### Work task:
Retype the data that follows, keeping every character the same.
_ _ _ _ _
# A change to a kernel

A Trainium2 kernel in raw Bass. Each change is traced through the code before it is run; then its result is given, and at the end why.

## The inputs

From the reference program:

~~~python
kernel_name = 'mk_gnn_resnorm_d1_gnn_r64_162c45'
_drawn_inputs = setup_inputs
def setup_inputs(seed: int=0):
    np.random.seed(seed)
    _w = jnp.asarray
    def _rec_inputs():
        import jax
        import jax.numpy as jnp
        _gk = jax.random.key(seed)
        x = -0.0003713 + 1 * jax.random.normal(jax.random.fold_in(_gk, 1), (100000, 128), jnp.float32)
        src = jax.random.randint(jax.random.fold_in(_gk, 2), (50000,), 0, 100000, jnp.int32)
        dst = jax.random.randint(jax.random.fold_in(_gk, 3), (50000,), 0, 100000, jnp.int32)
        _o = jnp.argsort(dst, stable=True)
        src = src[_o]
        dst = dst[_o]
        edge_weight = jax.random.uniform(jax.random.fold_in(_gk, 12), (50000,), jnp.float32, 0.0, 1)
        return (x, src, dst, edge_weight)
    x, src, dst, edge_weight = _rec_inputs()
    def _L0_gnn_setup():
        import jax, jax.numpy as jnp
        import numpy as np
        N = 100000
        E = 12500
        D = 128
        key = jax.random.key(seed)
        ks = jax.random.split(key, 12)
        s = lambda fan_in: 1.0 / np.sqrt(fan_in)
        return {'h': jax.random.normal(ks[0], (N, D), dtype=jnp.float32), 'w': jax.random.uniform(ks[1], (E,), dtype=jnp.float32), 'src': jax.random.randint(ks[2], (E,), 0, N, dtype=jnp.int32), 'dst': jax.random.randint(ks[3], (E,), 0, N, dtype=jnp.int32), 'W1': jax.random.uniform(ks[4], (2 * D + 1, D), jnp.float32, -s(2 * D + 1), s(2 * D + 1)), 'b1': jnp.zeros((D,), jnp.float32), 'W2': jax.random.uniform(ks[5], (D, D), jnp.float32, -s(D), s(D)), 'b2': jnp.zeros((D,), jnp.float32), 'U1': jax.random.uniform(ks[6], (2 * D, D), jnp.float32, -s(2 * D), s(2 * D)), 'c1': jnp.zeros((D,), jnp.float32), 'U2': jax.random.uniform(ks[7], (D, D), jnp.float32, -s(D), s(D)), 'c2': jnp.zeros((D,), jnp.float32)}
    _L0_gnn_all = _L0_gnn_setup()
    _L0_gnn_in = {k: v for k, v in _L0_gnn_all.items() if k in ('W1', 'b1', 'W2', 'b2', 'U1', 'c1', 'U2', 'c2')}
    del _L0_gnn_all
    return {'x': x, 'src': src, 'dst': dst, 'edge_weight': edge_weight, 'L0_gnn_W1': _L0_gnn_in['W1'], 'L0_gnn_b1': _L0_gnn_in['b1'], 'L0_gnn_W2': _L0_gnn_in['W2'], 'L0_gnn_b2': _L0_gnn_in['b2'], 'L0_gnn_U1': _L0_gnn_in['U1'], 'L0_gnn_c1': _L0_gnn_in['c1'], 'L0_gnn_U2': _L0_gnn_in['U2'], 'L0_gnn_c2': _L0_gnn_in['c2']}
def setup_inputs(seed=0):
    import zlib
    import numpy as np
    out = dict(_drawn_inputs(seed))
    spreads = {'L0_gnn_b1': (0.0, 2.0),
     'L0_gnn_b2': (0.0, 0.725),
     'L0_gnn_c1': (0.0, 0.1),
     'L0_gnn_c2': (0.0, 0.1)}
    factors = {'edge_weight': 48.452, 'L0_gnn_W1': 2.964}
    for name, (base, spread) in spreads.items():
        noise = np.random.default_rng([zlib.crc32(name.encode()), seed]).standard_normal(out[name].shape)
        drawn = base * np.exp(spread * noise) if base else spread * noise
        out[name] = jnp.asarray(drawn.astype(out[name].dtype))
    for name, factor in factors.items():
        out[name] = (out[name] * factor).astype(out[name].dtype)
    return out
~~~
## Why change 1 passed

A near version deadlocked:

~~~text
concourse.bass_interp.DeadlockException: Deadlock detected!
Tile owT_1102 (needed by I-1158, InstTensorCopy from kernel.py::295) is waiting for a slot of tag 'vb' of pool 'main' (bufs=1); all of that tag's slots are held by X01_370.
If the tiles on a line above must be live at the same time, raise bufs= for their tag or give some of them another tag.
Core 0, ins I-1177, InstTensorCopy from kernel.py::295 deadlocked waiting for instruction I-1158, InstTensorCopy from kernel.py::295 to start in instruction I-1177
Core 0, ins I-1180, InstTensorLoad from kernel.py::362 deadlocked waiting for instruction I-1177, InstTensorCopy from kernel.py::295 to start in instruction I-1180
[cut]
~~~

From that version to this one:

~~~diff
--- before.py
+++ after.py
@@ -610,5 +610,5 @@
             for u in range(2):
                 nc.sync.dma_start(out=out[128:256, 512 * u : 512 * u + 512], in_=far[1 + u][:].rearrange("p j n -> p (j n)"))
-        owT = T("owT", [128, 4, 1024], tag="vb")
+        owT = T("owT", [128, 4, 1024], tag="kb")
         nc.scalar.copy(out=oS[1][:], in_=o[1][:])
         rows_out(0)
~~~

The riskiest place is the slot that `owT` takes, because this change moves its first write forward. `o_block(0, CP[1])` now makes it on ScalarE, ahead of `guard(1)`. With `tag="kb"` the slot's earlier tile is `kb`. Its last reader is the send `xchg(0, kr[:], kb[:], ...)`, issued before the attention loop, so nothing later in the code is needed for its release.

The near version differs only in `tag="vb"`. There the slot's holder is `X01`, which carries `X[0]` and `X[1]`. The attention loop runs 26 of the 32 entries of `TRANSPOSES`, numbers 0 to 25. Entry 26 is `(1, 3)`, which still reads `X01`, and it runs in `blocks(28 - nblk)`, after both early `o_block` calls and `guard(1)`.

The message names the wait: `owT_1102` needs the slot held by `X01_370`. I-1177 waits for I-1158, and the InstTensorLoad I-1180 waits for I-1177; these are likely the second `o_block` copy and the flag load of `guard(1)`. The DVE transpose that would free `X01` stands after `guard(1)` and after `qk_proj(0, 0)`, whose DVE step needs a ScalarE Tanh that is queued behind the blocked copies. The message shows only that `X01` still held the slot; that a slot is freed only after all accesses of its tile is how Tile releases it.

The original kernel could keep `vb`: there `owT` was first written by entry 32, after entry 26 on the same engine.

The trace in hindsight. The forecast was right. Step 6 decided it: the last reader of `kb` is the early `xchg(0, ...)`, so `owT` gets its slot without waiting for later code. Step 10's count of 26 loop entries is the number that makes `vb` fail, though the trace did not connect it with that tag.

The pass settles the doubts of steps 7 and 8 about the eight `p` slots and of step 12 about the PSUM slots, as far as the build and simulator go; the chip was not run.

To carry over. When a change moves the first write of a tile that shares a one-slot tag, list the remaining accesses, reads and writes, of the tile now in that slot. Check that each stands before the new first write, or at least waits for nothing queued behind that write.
_ _ _ _ _
### Result of this exercise:
# A change to a kernel

A Trainium2 kernel in raw Bass. Each change is traced through the code before it is run; then its result is given, and at the end why.

## The inputs

From the reference program:

~~~python
kernel_name = 'mk_gnn_resnorm_d1_gnn_r64_162c45'
_drawn_inputs = setup_inputs
def setup_inputs(seed: int=0):
    np.random.seed(seed)
    _w = jnp.asarray
    def _rec_inputs():
        import jax
        import jax.numpy as jnp
        _gk = jax.random.key(seed)
        x = -0.0003713 + 1 * jax.random.normal(jax.random.fold_in(_gk, 1), (100000, 128), jnp.float32)
        src = jax.random.randint(jax.random.fold_in(_gk, 2), (50000,), 0, 100000, jnp.int32)
        dst = jax.random.randint(jax.random.fold_in(_gk, 3), (50000,), 0, 100000, jnp.int32)
        _o = jnp.argsort(dst, stable=True)
        src = src[_o]
        dst = dst[_o]
        edge_weight = jax.random.uniform(jax.random.fold_in(_gk, 12), (50000,), jnp.float32, 0.0, 1)
        return (x, src, dst, edge_weight)
    x, src, dst, edge_weight = _rec_inputs()
    def _L0_gnn_setup():
        import jax, jax.numpy as jnp
        import numpy as np
        N = 100000
        E = 12500
        D = 128
        key = jax.random.key(seed)
        ks = jax.random.split(key, 12)
        s = lambda fan_in: 1.0 / np.sqrt(fan_in)
        return {'h': jax.random.normal(ks[0], (N, D), dtype=jnp.float32), 'w': jax.random.uniform(ks[1], (E,), dtype=jnp.float32), 'src': jax.random.randint(ks[2], (E,), 0, N, dtype=jnp.int32), 'dst': jax.random.randint(ks[3], (E,), 0, N, dtype=jnp.int32), 'W1': jax.random.uniform(ks[4], (2 * D + 1, D), jnp.float32, -s(2 * D + 1), s(2 * D + 1)), 'b1': jnp.zeros((D,), jnp.float32), 'W2': jax.random.uniform(ks[5], (D, D), jnp.float32, -s(D), s(D)), 'b2': jnp.zeros((D,), jnp.float32), 'U1': jax.random.uniform(ks[6], (2 * D, D), jnp.float32, -s(2 * D), s(2 * D)), 'c1': jnp.zeros((D,), jnp.float32), 'U2': jax.random.uniform(ks[7], (D, D), jnp.float32, -s(D), s(D)), 'c2': jnp.zeros((D,), jnp.float32)}
    _L0_gnn_all = _L0_gnn_setup()
    _L0_gnn_in = {k: v for k, v in _L0_gnn_all.items() if k in ('W1', 'b1', 'W2', 'b2', 'U1', 'c1', 'U2', 'c2')}
    del _L0_gnn_all
    return {'x': x, 'src': src, 'dst': dst, 'edge_weight': edge_weight, 'L0_gnn_W1': _L0_gnn_in['W1'], 'L0_gnn_b1': _L0_gnn_in['b1'], 'L0_gnn_W2': _L0_gnn_in['W2'], 'L0_gnn_b2': _L0_gnn_in['b2'], 'L0_gnn_U1': _L0_gnn_in['U1'], 'L0_gnn_c1': _L0_gnn_in['c1'], 'L0_gnn_U2': _L0_gnn_in['U2'], 'L0_gnn_c2': _L0_gnn_in['c2']}
def setup_inputs(seed=0):
    import zlib
    import numpy as np
    out = dict(_drawn_inputs(seed))
    spreads = {'L0_gnn_b1': (0.0, 2.0),
     'L0_gnn_b2': (0.0, 0.725),
     'L0_gnn_c1': (0.0, 0.1),
     'L0_gnn_c2': (0.0, 0.1)}
    factors = {'edge_weight': 48.452, 'L0_gnn_W1': 2.964}
    for name, (base, spread) in spreads.items():
        noise = np.random.default_rng([zlib.crc32(name.encode()), seed]).standard_normal(out[name].shape)
        drawn = base * np.exp(spread * noise) if base else spread * noise
        out[name] = jnp.asarray(drawn.astype(out[name].dtype))
    for name, factor in factors.items():
        out[name] = (out[name] * factor).astype(out[name].dtype)
    return out
~~~
## Why change 1 passed

A near version deadlocked:

~~~text
concourse.bass_interp.DeadlockException: Deadlock detected!
Tile owT_1102 (needed by I-1158, InstTensorCopy from kernel.py::295) is waiting for a slot of tag 'vb' of pool 'main' (bufs=1); all of that tag's slots are held by X01_370.
If the tiles on a line above must be live at the same time, raise bufs= for their tag or give some of them another tag.
Core 0, ins I-1177, InstTensorCopy from kernel.py::295 deadlocked waiting for instruction I-1158, InstTensorCopy from kernel.py::295 to start in instruction I-1177
Core 0, ins I-1180, InstTensorLoad from kernel.py::362 deadlocked waiting for instruction I-1177, InstTensorCopy from kernel.py::295 to start in instruction I-1180
[cut]
~~~

From that version to this one:

~~~diff
--- before.py
+++ after.py
@@ -610,5 +610,5 @@
             for u in range(2):
                 nc.sync.dma_start(out=out[128:256, 512 * u : 512 * u + 512], in_=far[1 + u][:].rearrange("p j n -> p (j n)"))
-        owT = T("owT", [128, 4, 1024], tag="vb")
+        owT = T("owT", [128, 4, 1024], tag="kb")
         nc.scalar.copy(out=oS[1][:], in_=o[1][:])
         rows_out(0)
~~~

The riskiest place is the slot that `owT` takes, because this change moves its first write forward. `o_block(0, CP[1])` now makes it on ScalarE, ahead of `guard(1)`. With `tag="kb"` the slot's earlier tile is `kb`. Its last reader is the send `xchg(0, kr[:], kb[:], ...)`, issued before the attention loop, so nothing later in the code is needed for its release.

The near version differs only in `tag="vb"`. There the slot's holder is `X01`, which carries `X[0]` and `X[1]`. The attention loop runs 26 of the 32 entries of `TRANSPOSES`, numbers 0 to 25. Entry 26 is `(1, 3)`, which still reads `X01`, and it runs in `blocks(28 - nblk)`, after both early `o_block` calls and `guard(1)`.

The message names the wait: `owT_1102` needs the slot held by `X01_370`. I-1177 waits for I-1158, and the InstTensorLoad I-1180 waits for I-1177; these are likely the second `o_block` copy and the flag load of `guard(1)`. The DVE transpose that would free `X01` stands after `guard(1)` and after `qk_proj(0, 0)`, whose DVE step needs a ScalarE Tanh that is queued behind the blocked copies. The message shows only that `X01` still held the slot; that a slot is freed only after all accesses of its tile is how Tile releases it.

The original kernel could keep `vb`: there `owT` was first written by entry 32, after entry 26 on the same engine.

The trace in hindsight. The forecast was right. Step 6 decided it: the last reader of `kb` is the early `xchg(0, ...)`, so `owT` gets its slot without waiting for later code. Step 10's count of 26 loop entries is the number that makes `vb` fail, though the trace did not connect it with that tag.

The pass settles the doubts of steps 7 and 8 about the eight `p` slots and of step 12 about the PSUM slots, as far as the build and simulator go; the chip was not run.

To carry over. When a change moves the first write of a tile that shares a one-slot tag, list the remaining accesses, reads and writes, of the tile now in that slot. Check that each stands before the new first write, or at least waits for nothing queued behind that write.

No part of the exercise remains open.